■ ASSIGNED TASK
Show every line below where "norm" can be found.

__________________________________________________

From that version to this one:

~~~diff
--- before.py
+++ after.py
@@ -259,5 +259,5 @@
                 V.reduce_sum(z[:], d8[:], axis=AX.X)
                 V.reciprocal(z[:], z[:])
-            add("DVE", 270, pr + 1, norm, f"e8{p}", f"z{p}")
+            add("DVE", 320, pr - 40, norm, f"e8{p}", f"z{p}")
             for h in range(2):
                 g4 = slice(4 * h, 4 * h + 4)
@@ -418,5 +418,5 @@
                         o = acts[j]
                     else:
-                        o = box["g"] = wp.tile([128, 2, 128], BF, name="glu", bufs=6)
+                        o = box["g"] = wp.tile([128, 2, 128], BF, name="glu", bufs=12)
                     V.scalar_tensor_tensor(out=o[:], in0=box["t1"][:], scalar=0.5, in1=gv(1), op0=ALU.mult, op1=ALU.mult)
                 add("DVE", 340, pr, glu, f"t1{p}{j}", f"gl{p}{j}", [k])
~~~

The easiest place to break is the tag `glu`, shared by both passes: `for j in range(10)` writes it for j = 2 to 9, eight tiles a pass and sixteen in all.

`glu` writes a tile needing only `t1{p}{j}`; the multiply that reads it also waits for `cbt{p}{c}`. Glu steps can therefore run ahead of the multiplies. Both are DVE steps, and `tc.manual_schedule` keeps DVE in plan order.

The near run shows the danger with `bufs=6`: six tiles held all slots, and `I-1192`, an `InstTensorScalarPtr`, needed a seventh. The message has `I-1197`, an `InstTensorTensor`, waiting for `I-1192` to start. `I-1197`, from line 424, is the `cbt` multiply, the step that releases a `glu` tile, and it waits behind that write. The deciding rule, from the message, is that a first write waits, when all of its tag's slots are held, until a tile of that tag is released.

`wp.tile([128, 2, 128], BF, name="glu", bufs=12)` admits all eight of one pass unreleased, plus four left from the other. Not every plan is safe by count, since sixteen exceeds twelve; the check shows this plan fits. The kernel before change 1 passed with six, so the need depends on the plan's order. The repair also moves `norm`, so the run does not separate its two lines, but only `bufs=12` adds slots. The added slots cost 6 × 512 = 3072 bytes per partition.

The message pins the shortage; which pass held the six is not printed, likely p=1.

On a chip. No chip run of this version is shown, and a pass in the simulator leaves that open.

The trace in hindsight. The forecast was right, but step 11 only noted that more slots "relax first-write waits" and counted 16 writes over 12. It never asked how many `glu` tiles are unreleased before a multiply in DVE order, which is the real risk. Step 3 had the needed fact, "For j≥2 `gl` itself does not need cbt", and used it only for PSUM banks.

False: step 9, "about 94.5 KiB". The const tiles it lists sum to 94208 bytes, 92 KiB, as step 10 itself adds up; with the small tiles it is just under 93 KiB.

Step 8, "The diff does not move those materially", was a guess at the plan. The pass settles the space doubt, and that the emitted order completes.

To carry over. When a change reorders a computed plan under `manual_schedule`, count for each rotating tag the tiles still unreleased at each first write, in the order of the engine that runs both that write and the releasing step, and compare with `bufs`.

__________________________________________________

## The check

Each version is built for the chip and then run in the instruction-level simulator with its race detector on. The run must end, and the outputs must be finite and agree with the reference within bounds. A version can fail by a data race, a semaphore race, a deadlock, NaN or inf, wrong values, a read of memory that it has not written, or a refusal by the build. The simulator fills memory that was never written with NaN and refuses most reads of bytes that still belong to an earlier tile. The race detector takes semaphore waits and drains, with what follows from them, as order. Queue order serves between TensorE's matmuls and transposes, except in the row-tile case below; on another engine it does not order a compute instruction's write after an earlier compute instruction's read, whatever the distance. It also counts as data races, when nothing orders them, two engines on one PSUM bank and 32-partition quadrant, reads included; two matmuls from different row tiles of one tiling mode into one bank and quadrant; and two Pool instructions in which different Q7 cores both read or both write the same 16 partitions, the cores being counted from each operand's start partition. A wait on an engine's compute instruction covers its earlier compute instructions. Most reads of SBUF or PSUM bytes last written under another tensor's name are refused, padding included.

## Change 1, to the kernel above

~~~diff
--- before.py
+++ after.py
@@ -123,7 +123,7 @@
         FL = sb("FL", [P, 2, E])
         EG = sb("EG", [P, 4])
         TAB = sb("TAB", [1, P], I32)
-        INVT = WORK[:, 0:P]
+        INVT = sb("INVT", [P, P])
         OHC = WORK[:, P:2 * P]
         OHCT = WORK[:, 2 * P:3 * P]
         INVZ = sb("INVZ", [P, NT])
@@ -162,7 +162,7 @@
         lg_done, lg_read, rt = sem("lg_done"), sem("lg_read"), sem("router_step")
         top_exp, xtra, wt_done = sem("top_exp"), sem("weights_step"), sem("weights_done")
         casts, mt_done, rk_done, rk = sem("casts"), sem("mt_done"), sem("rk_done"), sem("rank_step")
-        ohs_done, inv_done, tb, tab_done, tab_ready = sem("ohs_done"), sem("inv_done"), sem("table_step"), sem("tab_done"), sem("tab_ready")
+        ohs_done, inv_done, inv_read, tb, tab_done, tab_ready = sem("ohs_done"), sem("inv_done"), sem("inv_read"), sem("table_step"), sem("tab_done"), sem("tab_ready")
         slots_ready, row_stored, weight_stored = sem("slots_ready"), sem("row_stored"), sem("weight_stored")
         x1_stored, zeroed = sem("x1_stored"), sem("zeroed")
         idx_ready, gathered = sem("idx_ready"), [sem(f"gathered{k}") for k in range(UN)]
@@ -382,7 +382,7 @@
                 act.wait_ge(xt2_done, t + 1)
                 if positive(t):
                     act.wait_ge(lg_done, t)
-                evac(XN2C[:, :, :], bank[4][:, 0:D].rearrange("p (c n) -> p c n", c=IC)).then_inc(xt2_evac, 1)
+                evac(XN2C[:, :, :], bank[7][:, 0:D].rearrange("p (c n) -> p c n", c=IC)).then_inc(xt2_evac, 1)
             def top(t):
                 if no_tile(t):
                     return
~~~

__________________________________________________

■ RESPONSE BELOW
-            add("DVE", 270, pr + 1, norm, f"e8{p}", f"z{p}")
+            add("DVE", 320, pr - 40, norm, f"e8{p}", f"z{p}")
`wp.tile([128, 2, 128], BF, name="glu", bufs=12)` admits all eight of one pass unreleased, plus four left from the other. Not every plan is safe by count, since sixteen exceeds twelve; the check shows this plan fits. The kernel before change 1 passed with six, so the need depends on the plan's order. The repair also moves `norm`, so the run does not separate its two lines, but only `bufs=12` adds slots. The added slots cost 6 × 512 = 3072 bytes per partition.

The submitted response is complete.